For as far back as I can remember, I was going to be a teacher not a writer. That was it. Decision made. It was final … until I met my future wife and something called the Viet Nam Conflict.
When we married, I needed two more years to graduate, but Uncle Sam said he wanted those two years, maybe more. If I gave them four years, the Air Force said they would pay for the rest of my college. But first, they wanted me to be an intelligence analyst working with NSA. I took their offer.
When the USAF got around to sending me to college, they wanted to make me a Texas Aggie, a Meteorologist, and a Weather Officer, in that order … said they needed a lot of Weather Officers. I became all three and found, as a brand new 2nd lieutenant, that busting forecasts for the general and his staff can be stressful. But my skin grew thick. I learned the rope-a-dope. I could bust a forecast, grounding all of the general’s bombers, tankers, fighters and choppers, take the abuse in his staff meeting the next morning, stare him down, and convince him my next forecast was right as rain, or snow, or ... you get the picture. Meteorology isn't an exact science.
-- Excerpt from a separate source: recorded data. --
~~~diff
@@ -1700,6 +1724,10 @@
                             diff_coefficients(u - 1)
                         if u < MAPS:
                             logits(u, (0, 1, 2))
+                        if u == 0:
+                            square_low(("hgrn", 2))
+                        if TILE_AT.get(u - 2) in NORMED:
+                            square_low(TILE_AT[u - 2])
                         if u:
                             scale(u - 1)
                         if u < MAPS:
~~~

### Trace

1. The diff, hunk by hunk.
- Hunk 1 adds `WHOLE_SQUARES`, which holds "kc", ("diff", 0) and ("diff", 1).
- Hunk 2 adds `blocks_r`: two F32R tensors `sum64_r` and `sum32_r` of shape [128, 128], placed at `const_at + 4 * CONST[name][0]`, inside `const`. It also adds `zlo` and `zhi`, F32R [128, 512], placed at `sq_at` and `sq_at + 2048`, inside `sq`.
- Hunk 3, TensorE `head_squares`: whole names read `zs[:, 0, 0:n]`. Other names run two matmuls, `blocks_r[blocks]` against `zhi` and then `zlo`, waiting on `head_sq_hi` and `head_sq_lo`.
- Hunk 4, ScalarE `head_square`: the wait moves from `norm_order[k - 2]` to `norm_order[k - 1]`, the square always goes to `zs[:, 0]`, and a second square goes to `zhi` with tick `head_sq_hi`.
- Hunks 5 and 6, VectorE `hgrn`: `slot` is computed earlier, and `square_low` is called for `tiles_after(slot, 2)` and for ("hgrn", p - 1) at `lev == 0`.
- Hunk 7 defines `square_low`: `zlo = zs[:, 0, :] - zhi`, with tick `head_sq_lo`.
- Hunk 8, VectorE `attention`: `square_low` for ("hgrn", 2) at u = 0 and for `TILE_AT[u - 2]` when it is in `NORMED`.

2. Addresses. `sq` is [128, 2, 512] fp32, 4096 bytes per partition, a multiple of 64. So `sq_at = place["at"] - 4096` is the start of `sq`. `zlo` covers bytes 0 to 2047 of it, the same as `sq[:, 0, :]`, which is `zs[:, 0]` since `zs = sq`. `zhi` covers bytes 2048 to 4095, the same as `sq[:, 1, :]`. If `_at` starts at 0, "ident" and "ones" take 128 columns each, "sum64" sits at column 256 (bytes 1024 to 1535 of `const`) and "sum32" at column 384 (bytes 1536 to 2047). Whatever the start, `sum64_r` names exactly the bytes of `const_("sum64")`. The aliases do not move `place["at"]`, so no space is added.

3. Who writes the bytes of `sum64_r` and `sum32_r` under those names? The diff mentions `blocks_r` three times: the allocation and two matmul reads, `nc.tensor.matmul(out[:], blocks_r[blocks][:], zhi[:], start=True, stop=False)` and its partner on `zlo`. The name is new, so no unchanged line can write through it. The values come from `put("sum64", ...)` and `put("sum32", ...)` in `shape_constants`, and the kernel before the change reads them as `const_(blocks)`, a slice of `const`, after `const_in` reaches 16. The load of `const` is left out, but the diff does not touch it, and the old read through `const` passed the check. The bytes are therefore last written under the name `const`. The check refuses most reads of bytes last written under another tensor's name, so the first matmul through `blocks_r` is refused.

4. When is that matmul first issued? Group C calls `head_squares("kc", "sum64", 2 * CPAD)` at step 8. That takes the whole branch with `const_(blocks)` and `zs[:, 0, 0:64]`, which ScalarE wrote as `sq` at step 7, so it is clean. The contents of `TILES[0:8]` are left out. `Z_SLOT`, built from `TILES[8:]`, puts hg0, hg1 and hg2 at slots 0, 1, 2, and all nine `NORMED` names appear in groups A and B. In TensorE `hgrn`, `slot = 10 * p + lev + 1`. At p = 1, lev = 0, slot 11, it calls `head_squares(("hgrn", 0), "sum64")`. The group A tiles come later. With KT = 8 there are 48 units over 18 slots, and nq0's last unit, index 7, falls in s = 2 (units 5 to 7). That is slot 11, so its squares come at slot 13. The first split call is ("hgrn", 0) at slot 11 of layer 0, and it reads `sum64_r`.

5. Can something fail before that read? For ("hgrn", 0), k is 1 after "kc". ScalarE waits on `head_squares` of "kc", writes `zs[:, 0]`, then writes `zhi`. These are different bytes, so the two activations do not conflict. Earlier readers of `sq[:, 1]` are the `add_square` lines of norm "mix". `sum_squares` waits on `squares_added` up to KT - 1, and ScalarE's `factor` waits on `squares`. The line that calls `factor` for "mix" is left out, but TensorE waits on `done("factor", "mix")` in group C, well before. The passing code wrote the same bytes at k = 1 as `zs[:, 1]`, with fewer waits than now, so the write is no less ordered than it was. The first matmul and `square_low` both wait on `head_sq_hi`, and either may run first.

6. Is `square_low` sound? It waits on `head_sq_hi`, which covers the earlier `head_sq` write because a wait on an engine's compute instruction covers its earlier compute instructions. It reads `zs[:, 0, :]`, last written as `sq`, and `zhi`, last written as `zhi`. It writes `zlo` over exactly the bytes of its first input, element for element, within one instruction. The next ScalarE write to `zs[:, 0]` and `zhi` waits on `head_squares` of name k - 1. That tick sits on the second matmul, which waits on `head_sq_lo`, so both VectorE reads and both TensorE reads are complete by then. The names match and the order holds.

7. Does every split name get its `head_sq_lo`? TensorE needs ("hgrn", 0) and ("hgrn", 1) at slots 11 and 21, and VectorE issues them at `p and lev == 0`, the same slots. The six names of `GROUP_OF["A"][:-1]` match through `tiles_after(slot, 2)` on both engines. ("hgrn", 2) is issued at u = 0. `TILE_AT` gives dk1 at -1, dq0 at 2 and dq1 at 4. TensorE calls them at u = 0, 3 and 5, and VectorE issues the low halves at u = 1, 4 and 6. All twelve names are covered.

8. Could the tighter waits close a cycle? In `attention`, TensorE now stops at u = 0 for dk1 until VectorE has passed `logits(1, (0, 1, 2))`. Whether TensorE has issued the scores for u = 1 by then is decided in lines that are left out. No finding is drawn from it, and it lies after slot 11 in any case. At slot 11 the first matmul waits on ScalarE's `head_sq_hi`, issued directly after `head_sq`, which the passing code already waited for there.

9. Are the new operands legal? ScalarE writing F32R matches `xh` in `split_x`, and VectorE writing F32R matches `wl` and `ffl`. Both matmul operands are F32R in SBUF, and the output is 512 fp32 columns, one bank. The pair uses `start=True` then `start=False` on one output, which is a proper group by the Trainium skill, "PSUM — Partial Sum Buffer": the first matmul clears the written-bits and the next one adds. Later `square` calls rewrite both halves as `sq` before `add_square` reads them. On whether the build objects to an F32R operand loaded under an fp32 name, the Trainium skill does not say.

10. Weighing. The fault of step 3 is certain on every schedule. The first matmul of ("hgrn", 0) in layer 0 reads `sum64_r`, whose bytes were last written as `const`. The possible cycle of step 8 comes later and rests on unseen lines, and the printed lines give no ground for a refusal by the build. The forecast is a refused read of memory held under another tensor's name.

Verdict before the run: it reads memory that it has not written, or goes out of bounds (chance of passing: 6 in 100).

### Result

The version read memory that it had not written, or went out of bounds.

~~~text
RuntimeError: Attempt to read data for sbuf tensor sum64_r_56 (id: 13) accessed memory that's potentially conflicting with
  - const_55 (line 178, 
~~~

Two years after becoming a Weather Officer, Uncle Sam decided he had too many, so he gave me an ultimatum. I could return to civilian life or sit in a deep hole beside a missile in North Dakota for 72 hours at a whack. We had already spent three winters in North Dakota, and my wife was screaming, “Get me out of here!” So I took a position as a Research Scientist in Atmospheric Physics at a national lab. Great job, but computers were the wave of the future. I still claimed to be a Texas Aggie (once and Aggie, always an Aggie), but I became a WSU Cougar too, because they gave me a quick path to an MS in Computer Science. I got the degree, then I jumped ship.
That’s the story of how I became a writer. I wrote in several different languages: FORTRAN, Pascal, Basic, C, C++, Perl, and some really arcane, tribal languages like CMS-2/M. My fans, mostly Boeing computers, loved me, because I didn't feed them bugs. As a computer geek I was prolific … over a million lines of code in a 20-year time span. Had a couple of best sellers.
My wife and I retired a couple of years ago, after my 4th or 5th bout with programmer’s burnout, and I decided to write in English. What I wrote wouldn’t run on a computer, but I learned how to cram it down the computer’s throat … Dragon Naturally Speaking. So I wrote a book about all the stupid things I did growing up: playing with old, wet dynamite, making rocket fuel, and some other things I won’t put here, because FBI scrutiny can be unpleasant.
In hindsight, it’s amazing that I survived to write anything. You can read my survival story in the book, Colby and Me. I should warn you, the grammar and dialogue are atrocious. The book was written mostly for family and friends to enjoy, but as it turned out, I enjoyed the writing so much I wrote my first novel, a romantic-suspense story. Wrote that masterpiece in about 30 days. My wife laughed when she heard I was writing romance. To show her how good I was, I had the novel critiqued in Writer’s Digest University’s Advanced Novel Writing Workshop. I remember vividly my reply to the instructor’s critique, “You mean writing fiction is a craft, and I have to learn it? Get real! It’s not even real! You just make it up.”
Well, that’s how I got started. What a circuitous path some of us take to become writers. Now I have several writing classes under my belt, and I’ve attended some conferences, workshops, and joined a critique group. I’m learning the craft. My first four novels are a contracted, high-action, romantic-suspense series, and I’m completing my seventh novel. My wife reluctantly agreed that I am good at romance … if it’s fictional. Anyway, that seventh book is actually pretty good. If you like espionage thrillers with a little romance, I think you’d enjoy it. I’ll tell you about it sometime soon.
I should mention that my wife, Babe, and I—yes, that’s her name, and after all these years it still fits—we’re both baby boomers who grew up in the '50s and '60s in sunny, warm, Southern Oregon. We live near Seattle now, where we pop Vitamin D pills, drink gallons of espresso, and pray for sun. We’re involved in church ministries, spending time with our grand kids, and snorkeling Maui about once a year (more often if I could land a big book contract).
I plan to write as long as the Lord leaves me with words and wits. Just a sec—Babe … please toss me that ginkgo bottle. Where was I? Oh yes, I’m a member of the ACFW, OCW and the NCWA.
If any of you author’s out there have a weather-related writing question, or a question related to Christian Apologetics, you can contact me via my blog, The Weather Scribe. I’ll be posting some articles for writers on both subjects. I’ve even been known to give my friends a custom, vacation forecast, if they’re nice to me. And when they get back, I can look them right in the eyes and tell them my next forecast will be right as rain.